Discussion in 'Trip Reports with Pics' started by cabezon, Sep 3, 2012.

  1. I put in a request to the salt water forum for recommendations for a striper guide for a summer visit to my relatives in the Boston area. As I expected, you came through with a great recommendation. The first day was just my brother Philip and I flyfishing for stripers with Randy Sigler, a fishing guide based in Marblehead, MA (see http://www.striper.com/). Because Randy also runs morning fishing camps for kids, we scheduled an afternoon trip. We arrived with plenty of time and took in the scene…. It was a sunny day with light breezes.

    Randy’s partner, Pete Yukins, pulled in just before noon and unloaded his morning “campers”. We were scheduled to go out on Pete’s boat on Wednesday; he had another boatful of kids scheduled for the afternoon. A short time after, Randy brought in his 24’ Everglades boat and unloaded his campers. After introductions and developing a game plan (flyfishing only, all fish to be released), we pushed off and headed into Marblehead Harbor to see if there was any surface action. Randy also used the time in the harbor to teach Phil how to cast a flyrod, a first for Phil. Phil took his position in the bow while I had my Sage 9wt. with a fast sinktip line in the stern. Because he is right handed and I am left handed, this bow/stern arrangement was actually going to work quite well. Phil picked up the basics pretty quickly under Randy’s tutelage. After a few false alarms we concluded that it wasn’t happening in the harbor and we headed out to fish rock ledges.

    Our first stop was a triangle of three large rocks that were barely submerged. Randy instructed us to cast into the froth created by the waves and to quickly retrieve the fly (clousers). Randy and I saw a striper follow my first cast toward the rocks, but it didn’t strike. After a few more passes, Phil hooked up with a nice striper, over 30”. He fought it well and Randy managed to grab it with the boga grip for a few pictures of the victorious angler. We continued to probe the green froth around the these three rock ledges with our flies. A short time after, it was my turn as a nice striper slammed my fly and took off. I had my drag set quite light and it was a battle to bring the fish in. Again, Randy grabbed the fish in the boga grip and took a few pictures of the 28” catch before we released it. Deciding to give these fish a rest, we continued south, at one point with a nice view of the Boston skyline in the distance.

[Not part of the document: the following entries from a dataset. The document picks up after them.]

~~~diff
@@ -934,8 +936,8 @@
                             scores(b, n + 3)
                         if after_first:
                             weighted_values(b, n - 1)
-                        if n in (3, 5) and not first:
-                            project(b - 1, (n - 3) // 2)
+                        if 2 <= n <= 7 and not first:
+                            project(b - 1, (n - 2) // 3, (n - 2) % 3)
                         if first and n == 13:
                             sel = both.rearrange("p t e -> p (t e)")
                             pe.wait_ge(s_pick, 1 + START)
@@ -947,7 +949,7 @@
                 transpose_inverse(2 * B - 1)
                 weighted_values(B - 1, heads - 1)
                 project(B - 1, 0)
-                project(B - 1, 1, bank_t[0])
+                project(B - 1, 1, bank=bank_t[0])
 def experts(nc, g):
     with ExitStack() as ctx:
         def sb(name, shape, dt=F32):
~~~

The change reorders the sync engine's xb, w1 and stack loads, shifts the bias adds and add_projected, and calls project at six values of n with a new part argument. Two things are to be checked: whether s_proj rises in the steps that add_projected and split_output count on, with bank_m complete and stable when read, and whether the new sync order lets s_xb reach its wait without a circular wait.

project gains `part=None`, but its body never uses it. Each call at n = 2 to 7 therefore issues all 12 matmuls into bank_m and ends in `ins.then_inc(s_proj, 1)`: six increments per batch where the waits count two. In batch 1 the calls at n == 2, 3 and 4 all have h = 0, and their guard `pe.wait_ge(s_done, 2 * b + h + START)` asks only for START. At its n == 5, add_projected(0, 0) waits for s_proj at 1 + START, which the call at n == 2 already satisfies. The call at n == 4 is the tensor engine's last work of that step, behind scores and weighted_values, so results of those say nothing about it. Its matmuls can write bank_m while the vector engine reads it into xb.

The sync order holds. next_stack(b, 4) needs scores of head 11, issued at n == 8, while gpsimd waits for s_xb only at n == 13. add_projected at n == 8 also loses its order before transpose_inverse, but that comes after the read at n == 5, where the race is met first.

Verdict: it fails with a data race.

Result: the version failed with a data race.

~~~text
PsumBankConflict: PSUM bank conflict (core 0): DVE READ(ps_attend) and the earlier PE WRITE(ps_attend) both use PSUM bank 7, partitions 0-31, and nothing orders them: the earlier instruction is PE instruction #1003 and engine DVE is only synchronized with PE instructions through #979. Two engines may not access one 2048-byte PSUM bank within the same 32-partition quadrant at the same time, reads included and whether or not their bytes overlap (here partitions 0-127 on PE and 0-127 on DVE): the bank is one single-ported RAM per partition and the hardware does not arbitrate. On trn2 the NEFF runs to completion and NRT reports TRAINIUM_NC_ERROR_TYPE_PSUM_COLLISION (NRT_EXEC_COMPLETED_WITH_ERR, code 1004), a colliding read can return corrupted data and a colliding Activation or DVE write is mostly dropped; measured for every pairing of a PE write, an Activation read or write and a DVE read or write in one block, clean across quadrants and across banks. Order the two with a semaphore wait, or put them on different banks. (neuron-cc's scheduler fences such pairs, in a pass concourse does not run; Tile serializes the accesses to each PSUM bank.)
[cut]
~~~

    Randy kept the boat at a comfortable casting distance from the rocky ledges and islands that we were targeting. He kept calling out quality spots to drop a cast, typically a crack or channel in the rocks. The idea is that the fly would drop below the froth of the crashing waves and seem like a disoriented prey that had been battered by the waves; a striper sitting in ambush below would then pick off the prey.

    A bit later, I was rewarded when I hooked up another 26+” striper off some rocks north of Tinker’s Island. But this fish had ambitions of heading away around the bow of the boat and I had to follow it forward. Unfortunately, Phil was in the middle of a retrieve on the bow and I had to pass the rod around him (much to Randy’s amusement). In the slack created by that transfer, the fish got off…. Adding salt to the wound, Phil picked up another striper there too. Randy continued us counterclockwise around Tinker’s. The northeast corner has a submerged boulder field that he felt would be promising. During one of Phil’s first cast in this area, all three of us saw a toad of a striper follow Phil’s fly; alas, it broke off the chase as it neared the boat.
    After having a fish strike but not get hooked, I did redeemed myself with hooking and landing a 24-26” fish from the east side of Tinker’s Island.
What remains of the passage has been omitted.